INSTRUCTIONS FOR THE TASK >> Word for word, return the lines from the start of the entries below through the line that has "### What did one profiled run look like?".

BEGIN

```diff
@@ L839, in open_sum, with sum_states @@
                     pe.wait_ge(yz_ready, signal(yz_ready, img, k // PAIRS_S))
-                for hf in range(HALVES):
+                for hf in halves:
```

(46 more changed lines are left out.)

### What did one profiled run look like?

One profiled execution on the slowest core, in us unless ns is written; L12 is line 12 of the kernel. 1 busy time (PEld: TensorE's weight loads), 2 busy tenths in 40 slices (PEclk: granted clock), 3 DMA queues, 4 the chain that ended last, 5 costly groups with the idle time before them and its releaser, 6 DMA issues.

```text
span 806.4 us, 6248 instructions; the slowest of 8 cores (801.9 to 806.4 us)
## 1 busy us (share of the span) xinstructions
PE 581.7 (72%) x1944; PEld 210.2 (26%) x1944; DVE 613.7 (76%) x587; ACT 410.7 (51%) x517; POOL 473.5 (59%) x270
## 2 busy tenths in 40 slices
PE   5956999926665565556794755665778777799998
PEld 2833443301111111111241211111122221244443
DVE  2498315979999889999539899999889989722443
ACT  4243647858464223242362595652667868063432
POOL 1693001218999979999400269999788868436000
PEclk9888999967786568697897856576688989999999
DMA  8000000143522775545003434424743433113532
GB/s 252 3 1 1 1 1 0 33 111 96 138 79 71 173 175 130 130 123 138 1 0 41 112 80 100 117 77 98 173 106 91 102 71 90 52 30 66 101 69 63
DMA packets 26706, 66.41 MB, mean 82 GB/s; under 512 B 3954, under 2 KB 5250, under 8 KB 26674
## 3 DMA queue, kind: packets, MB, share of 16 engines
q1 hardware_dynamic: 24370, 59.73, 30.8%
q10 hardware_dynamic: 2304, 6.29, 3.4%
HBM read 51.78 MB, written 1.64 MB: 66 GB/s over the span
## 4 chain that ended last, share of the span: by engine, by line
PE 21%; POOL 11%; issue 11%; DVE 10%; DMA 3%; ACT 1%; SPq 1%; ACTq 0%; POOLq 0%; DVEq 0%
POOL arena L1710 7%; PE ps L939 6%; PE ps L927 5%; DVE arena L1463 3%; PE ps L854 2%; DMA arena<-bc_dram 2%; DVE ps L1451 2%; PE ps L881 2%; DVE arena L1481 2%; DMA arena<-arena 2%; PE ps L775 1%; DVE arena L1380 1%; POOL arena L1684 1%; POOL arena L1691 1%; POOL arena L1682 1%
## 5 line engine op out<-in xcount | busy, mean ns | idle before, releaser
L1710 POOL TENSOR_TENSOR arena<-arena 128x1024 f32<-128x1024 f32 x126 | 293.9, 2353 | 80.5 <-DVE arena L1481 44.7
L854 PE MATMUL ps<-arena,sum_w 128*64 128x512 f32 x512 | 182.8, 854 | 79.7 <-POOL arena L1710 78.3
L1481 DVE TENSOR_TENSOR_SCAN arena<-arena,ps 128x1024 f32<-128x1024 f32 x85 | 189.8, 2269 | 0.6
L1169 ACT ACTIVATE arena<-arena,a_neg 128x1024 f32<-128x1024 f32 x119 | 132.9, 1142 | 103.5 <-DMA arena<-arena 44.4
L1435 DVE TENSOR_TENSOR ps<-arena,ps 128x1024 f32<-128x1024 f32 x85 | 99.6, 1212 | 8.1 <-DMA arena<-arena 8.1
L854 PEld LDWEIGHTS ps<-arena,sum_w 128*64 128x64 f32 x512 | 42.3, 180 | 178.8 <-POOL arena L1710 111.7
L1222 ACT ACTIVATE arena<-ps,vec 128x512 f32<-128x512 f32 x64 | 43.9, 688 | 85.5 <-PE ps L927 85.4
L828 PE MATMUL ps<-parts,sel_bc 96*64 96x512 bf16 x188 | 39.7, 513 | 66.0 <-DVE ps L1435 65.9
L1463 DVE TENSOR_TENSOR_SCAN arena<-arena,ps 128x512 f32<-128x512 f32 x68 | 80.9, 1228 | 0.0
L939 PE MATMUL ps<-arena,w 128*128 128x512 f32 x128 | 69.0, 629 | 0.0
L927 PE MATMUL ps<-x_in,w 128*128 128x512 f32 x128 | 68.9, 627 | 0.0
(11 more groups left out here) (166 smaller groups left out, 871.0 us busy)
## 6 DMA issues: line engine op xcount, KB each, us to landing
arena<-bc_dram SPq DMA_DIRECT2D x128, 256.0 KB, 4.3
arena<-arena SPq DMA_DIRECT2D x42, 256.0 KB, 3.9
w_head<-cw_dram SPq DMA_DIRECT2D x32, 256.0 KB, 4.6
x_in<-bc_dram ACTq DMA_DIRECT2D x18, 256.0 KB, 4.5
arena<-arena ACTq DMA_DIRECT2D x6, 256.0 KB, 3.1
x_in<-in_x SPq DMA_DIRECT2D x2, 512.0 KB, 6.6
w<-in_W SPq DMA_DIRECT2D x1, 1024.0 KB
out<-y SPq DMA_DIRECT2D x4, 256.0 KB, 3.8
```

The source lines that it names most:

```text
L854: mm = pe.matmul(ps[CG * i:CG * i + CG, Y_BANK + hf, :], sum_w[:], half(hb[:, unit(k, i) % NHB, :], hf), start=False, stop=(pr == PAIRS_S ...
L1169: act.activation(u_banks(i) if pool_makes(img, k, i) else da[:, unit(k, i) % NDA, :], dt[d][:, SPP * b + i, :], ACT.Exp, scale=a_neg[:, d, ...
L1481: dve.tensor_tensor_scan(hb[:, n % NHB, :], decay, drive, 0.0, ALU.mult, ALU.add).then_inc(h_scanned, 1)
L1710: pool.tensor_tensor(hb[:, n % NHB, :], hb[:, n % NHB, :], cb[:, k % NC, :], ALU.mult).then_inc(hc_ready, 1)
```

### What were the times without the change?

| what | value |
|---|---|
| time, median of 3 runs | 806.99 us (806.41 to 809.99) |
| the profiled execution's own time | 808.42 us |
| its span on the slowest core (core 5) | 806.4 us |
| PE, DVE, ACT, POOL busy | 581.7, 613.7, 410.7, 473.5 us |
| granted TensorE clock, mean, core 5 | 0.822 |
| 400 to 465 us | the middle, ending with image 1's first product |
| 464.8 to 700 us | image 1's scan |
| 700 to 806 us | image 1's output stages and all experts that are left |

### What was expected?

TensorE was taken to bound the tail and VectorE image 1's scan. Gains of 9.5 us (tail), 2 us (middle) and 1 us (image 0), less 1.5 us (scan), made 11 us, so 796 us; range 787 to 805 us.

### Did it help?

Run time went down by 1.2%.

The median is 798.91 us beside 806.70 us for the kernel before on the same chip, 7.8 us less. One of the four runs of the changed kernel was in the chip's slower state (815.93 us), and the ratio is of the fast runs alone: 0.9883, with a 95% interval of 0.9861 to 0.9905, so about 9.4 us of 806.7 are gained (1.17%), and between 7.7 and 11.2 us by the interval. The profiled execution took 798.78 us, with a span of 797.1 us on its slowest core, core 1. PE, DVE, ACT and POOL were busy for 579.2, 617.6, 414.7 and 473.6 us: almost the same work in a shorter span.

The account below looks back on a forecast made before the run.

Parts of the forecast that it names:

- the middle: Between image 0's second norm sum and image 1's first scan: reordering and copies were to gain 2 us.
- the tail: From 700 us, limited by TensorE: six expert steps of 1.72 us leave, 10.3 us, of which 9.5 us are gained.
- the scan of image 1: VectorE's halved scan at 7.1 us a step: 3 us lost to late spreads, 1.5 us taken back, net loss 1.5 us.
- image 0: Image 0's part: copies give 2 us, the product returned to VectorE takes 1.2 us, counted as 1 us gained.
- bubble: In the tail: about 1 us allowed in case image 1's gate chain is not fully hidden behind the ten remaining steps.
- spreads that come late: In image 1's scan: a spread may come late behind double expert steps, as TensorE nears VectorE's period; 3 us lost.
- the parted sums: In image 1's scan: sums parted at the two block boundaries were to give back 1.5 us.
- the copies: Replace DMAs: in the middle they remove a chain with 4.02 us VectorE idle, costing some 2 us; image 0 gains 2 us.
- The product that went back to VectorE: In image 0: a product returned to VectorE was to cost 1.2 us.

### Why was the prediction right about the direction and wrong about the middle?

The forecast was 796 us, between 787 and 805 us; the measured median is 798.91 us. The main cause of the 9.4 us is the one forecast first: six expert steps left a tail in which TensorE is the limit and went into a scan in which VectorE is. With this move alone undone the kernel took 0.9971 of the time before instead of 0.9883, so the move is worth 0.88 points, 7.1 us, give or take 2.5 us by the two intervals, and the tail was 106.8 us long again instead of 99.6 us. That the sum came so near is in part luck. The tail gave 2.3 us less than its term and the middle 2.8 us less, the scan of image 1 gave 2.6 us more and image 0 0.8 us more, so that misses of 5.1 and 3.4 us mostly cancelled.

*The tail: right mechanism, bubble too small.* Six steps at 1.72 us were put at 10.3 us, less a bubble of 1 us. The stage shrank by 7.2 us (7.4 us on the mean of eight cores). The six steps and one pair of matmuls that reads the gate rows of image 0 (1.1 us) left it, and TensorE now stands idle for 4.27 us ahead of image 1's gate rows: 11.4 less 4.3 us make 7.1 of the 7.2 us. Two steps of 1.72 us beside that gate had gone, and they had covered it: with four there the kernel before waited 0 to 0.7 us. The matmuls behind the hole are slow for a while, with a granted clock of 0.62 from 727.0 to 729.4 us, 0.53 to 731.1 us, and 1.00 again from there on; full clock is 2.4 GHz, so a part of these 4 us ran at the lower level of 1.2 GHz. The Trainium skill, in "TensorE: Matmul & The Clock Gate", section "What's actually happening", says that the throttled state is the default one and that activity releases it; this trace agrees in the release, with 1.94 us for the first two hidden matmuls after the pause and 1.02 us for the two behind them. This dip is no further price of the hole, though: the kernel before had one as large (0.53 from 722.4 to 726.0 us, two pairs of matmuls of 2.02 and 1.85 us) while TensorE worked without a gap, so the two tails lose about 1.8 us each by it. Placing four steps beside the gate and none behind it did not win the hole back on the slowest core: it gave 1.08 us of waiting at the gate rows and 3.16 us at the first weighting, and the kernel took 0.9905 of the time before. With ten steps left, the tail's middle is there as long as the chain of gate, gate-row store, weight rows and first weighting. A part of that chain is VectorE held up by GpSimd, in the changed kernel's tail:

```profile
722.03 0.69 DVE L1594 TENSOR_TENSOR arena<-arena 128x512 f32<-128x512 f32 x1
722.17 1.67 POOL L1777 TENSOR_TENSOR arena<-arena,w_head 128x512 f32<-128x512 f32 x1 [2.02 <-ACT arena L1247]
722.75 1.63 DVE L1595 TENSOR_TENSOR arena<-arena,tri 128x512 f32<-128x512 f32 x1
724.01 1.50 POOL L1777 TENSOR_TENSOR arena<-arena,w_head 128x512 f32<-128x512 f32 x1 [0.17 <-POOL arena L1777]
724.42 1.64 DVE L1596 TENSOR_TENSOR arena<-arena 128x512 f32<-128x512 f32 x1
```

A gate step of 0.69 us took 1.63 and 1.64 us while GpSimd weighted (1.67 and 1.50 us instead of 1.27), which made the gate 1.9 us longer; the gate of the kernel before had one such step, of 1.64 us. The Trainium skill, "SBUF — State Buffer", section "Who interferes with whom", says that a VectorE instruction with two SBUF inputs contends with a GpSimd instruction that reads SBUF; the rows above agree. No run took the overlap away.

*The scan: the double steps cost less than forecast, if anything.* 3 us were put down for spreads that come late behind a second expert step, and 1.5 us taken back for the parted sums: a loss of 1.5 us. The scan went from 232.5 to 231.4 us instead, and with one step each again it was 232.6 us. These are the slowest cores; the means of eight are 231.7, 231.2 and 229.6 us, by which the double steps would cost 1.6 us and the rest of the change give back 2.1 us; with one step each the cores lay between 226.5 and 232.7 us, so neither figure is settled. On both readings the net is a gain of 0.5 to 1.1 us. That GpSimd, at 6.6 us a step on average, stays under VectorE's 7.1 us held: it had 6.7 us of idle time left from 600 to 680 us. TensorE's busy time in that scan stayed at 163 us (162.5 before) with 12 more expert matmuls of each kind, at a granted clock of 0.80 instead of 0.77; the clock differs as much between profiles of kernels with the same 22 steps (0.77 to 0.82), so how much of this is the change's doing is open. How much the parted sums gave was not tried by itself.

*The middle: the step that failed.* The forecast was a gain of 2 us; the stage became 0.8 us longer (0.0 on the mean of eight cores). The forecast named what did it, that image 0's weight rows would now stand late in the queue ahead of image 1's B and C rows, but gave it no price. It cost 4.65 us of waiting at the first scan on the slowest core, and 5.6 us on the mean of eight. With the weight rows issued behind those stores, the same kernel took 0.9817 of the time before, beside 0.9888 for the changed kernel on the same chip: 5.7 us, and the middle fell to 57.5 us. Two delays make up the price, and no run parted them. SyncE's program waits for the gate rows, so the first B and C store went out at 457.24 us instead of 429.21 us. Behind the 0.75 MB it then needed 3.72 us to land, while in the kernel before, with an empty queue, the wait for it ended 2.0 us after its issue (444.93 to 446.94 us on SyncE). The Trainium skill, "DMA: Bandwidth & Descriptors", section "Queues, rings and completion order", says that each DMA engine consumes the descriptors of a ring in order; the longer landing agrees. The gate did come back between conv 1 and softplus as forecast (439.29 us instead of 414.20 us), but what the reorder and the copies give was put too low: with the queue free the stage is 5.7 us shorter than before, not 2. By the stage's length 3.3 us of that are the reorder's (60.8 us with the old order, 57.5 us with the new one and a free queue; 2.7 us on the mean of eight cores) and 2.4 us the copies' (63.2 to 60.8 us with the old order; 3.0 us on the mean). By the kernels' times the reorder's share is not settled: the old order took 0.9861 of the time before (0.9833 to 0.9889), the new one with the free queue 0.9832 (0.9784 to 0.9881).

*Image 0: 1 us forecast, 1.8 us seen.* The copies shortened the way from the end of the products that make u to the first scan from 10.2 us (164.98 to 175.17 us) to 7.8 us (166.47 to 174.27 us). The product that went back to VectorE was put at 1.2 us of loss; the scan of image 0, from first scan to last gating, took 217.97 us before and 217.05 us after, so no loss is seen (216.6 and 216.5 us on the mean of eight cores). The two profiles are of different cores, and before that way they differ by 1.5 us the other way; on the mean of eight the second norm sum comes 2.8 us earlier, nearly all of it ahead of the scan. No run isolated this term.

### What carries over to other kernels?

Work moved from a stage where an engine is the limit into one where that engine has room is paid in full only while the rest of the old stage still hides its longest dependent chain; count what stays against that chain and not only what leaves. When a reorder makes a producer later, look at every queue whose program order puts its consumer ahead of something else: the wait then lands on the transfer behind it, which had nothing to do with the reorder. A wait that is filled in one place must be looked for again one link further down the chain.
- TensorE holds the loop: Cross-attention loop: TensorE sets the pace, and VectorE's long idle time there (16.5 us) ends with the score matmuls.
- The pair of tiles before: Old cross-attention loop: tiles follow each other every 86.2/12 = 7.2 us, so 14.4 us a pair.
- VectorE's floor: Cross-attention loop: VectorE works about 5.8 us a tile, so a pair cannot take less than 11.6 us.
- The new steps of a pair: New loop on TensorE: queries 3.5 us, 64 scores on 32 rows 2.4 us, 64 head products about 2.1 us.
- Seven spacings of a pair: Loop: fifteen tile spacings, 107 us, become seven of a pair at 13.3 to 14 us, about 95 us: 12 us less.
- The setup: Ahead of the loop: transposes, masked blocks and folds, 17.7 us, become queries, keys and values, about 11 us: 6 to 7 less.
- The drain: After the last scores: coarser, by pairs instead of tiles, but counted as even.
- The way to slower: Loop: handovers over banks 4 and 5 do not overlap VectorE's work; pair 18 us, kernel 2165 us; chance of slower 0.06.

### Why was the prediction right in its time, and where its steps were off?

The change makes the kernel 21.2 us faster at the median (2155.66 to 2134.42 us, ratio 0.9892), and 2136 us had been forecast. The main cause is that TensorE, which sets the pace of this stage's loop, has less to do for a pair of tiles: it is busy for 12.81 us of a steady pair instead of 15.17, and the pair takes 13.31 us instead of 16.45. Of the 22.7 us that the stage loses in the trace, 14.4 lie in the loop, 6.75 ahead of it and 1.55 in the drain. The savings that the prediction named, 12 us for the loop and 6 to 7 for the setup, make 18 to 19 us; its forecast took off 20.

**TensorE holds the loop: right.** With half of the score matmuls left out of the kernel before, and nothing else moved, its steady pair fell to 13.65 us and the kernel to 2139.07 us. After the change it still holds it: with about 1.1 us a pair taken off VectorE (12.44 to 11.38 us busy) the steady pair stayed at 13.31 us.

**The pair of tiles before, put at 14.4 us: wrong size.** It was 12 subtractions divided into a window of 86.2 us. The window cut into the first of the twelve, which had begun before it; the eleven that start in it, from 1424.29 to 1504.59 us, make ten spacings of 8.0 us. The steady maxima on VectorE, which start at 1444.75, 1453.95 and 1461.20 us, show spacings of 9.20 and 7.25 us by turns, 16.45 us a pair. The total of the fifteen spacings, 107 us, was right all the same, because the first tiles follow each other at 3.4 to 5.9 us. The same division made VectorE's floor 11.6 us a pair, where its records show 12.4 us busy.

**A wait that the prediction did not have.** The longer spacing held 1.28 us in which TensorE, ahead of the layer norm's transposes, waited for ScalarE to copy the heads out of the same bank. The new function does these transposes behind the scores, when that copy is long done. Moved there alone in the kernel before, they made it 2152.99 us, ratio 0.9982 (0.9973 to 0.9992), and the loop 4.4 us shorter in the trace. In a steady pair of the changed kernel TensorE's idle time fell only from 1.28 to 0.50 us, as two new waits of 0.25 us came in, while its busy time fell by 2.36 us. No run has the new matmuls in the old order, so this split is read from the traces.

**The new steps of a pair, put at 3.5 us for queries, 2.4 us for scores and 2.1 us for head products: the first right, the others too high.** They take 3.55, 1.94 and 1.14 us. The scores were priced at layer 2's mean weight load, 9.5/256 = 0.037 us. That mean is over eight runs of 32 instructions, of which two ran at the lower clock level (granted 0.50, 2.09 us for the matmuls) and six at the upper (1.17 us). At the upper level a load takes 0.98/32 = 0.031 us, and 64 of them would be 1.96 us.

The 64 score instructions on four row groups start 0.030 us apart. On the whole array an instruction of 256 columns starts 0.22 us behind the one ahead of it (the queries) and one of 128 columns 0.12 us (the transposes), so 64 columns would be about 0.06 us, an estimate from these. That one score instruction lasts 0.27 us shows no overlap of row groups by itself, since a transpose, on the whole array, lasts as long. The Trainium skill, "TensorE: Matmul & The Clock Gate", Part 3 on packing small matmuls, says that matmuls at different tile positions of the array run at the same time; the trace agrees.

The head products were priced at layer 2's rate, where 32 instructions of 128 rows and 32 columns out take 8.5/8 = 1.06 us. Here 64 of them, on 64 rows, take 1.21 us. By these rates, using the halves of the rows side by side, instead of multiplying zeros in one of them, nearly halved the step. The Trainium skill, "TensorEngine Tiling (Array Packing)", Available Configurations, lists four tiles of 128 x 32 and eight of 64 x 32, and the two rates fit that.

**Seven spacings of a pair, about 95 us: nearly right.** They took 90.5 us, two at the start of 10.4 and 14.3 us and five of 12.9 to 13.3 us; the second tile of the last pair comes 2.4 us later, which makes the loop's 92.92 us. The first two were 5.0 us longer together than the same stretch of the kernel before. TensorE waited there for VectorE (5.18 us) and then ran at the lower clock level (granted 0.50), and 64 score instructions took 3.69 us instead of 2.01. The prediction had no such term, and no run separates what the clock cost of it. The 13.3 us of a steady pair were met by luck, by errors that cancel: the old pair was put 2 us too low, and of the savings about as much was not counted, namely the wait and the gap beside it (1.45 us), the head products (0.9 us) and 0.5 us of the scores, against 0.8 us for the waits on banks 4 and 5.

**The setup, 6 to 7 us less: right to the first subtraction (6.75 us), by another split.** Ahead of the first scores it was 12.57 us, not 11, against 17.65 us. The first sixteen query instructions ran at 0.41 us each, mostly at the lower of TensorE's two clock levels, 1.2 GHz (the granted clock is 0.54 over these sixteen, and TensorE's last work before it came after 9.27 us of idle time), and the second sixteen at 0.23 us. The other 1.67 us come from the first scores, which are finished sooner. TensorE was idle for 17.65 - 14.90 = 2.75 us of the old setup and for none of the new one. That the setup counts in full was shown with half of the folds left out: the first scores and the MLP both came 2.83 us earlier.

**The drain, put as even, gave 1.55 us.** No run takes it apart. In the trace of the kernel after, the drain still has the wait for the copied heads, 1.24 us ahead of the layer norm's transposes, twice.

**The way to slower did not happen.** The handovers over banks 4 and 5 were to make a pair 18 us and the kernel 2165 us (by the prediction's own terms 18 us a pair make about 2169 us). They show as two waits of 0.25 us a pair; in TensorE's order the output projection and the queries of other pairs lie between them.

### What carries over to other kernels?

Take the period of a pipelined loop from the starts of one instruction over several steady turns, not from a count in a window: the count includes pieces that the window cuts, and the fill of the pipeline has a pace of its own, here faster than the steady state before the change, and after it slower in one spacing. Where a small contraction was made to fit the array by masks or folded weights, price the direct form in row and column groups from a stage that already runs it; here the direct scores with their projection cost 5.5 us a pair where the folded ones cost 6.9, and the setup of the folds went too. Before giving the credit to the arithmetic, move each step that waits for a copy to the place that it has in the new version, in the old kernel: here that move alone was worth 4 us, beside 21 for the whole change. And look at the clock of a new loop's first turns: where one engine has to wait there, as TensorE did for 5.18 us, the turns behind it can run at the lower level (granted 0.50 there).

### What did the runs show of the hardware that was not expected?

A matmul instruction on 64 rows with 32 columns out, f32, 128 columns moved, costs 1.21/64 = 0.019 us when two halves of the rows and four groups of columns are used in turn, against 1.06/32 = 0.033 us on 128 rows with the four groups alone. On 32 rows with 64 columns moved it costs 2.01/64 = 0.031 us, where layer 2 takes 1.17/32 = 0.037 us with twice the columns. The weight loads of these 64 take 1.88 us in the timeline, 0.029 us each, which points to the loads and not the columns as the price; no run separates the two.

END

RESULT OF THIS TASK >>
```diff
@@ L839, in open_sum, with sum_states @@
                     pe.wait_ge(yz_ready, signal(yz_ready, img, k // PAIRS_S))
-                for hf in range(HALVES):
+                for hf in halves:
```

(46 more changed lines are left out.)

### What did one profiled run look like?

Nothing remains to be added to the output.